Согласно Википедии, самое смелое утверждение Эсфандиари состояло в том, что новые технологии позволят ему дожить до редкого в его поколении столетнего возраста. Свою веру в технологии будущего Ферейдун М. Эсфандиари продемонстрировал тем, что изменил свое имя на ФМ-2030, взяв первые два инициала и добавив к ним год, в котором ему должно было исполниться сто лет. Увы, он не достиг своей цели, скончавшись в семьдесят от рака поджелудочной железы, но в память о ФМ-2030 ярые трансгуманисты и сегодня присваивают себе кодовые имена по такому же образцу.
Дочитав, шеф встал, подошел к окну и довольно долго с ничего не выражающим лицом смотрел на море.
– Значит, – прошептал он наконец, словно думая вслух, – любовь между Бертраном Зобристом и ФС-2080 возникла на почве… трансгуманизма.

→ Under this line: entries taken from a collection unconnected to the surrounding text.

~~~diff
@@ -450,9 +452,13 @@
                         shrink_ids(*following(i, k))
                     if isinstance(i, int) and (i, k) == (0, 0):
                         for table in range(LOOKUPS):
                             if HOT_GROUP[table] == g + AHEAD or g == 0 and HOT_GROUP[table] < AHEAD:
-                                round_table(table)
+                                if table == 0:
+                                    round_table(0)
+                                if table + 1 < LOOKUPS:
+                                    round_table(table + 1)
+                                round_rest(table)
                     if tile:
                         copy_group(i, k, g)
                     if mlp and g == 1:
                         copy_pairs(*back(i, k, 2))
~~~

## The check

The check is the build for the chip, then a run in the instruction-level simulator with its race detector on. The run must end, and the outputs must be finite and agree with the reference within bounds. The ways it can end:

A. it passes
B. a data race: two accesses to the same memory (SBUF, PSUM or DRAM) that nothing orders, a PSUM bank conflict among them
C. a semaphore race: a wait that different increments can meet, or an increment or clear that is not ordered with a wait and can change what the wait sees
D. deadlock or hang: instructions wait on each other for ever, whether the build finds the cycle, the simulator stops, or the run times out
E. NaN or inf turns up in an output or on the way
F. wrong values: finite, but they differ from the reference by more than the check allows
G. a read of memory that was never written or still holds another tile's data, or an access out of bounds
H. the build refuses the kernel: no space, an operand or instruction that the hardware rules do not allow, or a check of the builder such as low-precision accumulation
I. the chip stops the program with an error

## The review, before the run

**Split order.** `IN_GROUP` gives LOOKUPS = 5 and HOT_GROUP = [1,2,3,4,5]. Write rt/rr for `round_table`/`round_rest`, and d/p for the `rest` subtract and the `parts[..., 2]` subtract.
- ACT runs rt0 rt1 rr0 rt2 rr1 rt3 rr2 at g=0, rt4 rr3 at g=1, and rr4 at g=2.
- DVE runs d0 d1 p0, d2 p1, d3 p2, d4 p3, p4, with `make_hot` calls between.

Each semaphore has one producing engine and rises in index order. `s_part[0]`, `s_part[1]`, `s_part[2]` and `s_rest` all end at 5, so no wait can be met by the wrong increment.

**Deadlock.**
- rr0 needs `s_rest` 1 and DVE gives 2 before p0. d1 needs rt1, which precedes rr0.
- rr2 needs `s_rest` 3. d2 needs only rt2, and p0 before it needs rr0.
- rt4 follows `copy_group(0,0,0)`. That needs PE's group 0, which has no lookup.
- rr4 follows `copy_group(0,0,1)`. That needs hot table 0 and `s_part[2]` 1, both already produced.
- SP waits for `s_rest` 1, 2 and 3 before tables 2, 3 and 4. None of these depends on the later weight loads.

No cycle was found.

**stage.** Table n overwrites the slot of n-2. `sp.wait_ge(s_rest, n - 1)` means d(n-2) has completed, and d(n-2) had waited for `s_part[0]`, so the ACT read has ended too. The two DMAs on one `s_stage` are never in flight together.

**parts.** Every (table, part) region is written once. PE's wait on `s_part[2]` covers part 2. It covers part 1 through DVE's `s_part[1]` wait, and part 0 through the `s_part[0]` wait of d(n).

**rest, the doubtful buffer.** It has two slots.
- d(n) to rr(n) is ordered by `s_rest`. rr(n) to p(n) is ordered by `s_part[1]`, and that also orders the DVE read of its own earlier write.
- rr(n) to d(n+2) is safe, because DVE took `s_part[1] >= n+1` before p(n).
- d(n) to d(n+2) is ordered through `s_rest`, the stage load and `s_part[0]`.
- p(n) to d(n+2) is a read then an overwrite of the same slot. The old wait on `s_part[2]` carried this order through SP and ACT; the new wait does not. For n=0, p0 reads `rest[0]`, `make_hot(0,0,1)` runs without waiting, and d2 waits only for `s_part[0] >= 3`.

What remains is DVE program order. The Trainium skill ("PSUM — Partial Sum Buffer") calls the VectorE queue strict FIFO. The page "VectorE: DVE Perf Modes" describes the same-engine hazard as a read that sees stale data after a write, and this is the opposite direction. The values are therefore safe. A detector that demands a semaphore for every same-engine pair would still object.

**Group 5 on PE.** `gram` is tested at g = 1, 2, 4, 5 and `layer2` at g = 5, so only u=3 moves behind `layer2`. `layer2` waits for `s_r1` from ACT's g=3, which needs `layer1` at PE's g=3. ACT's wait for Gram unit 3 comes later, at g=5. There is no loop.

– Несомненно, – подтвердила Сински. – К сожалению, мне неизвестно, кто стоит за шифром ФС-2080, но…
– Вот мы и подошли к сути, – перебил ее шеф, по-прежнему глядя в морскую даль. – Мне это известно. Я доподлинно знаю, кто за ним стоит.
Глава 74
Здесь кажется и воздух золотым.
Роберту Лэнгдону доводилось бывать во многих величественных соборах, но атмосфера Chiesa d’Oro – «Золотой церкви», как называли собор Сан-Марко, – всегда казалась ему неповторимой. Столетиями бытовало мнение, что, просто подышав этим воздухом, человек становится богаче. В эти слова вкладывали не только метафорический, но и прямой смысл.